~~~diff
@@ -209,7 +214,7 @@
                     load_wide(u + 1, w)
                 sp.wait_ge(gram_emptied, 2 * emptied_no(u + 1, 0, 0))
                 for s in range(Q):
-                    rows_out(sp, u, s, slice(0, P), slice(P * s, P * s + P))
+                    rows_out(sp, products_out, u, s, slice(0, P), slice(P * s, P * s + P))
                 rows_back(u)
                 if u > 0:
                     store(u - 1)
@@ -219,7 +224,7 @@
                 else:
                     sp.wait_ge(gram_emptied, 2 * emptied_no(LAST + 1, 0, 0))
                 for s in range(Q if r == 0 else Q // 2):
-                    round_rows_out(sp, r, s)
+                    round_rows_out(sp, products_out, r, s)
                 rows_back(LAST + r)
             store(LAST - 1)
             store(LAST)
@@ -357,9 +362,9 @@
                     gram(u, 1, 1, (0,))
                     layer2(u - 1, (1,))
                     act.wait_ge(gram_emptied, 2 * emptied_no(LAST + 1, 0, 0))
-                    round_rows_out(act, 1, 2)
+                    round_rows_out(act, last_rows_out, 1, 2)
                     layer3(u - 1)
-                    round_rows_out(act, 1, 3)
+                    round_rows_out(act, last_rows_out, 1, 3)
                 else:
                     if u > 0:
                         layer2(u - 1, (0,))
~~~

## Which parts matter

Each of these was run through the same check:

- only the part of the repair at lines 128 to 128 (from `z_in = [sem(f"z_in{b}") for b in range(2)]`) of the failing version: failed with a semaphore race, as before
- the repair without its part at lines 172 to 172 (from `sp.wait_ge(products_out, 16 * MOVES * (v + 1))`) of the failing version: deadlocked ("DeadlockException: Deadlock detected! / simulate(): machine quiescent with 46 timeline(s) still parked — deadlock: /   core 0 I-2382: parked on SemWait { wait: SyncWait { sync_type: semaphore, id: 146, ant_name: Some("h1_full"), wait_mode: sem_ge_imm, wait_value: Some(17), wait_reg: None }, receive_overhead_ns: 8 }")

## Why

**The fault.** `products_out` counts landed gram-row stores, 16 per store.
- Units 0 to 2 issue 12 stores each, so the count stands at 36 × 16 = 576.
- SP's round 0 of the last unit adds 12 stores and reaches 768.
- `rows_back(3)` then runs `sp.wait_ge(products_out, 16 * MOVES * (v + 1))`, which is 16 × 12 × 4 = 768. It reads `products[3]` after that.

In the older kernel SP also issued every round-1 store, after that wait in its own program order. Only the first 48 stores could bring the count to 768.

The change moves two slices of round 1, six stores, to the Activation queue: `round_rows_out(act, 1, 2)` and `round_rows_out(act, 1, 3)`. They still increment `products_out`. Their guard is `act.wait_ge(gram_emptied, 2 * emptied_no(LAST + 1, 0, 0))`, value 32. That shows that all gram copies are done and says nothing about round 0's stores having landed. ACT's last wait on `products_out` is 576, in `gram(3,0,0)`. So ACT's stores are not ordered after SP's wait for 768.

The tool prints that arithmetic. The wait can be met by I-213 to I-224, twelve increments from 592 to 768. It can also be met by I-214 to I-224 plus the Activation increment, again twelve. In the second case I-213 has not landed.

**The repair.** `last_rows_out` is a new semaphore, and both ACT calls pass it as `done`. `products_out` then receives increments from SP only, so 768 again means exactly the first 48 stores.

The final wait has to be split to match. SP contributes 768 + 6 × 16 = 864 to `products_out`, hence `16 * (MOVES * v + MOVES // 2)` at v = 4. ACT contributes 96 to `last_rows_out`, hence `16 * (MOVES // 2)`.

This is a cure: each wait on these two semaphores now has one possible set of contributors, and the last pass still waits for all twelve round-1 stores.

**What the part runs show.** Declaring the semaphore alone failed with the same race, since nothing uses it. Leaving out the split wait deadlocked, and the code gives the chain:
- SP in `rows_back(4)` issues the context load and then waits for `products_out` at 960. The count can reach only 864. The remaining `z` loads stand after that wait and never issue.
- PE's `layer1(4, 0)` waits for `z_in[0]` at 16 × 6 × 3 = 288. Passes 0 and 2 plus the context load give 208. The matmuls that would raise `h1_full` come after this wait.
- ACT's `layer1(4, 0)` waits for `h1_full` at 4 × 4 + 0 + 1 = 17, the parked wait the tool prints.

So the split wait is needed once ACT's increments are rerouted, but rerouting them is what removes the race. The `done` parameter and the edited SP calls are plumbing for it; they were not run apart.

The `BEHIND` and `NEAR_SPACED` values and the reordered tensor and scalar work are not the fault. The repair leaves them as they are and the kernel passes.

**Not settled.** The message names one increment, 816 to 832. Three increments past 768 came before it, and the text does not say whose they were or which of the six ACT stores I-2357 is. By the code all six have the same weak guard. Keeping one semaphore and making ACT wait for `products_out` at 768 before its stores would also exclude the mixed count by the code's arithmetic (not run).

-- Exercise --
Within the data above, the span starting at the line containing "layer3(u - 1)" and ending at the line containing "Each of these" is to be retyped exactly, with no other lines.

-- Written answer --
                     layer3(u - 1)
-                    round_rows_out(act, 1, 3)
+                    round_rows_out(act, last_rows_out, 1, 3)
                 else:
                     if u > 0:
                         layer2(u - 1, (0,))
~~~

## Which parts matter

Each of these was run through the same check:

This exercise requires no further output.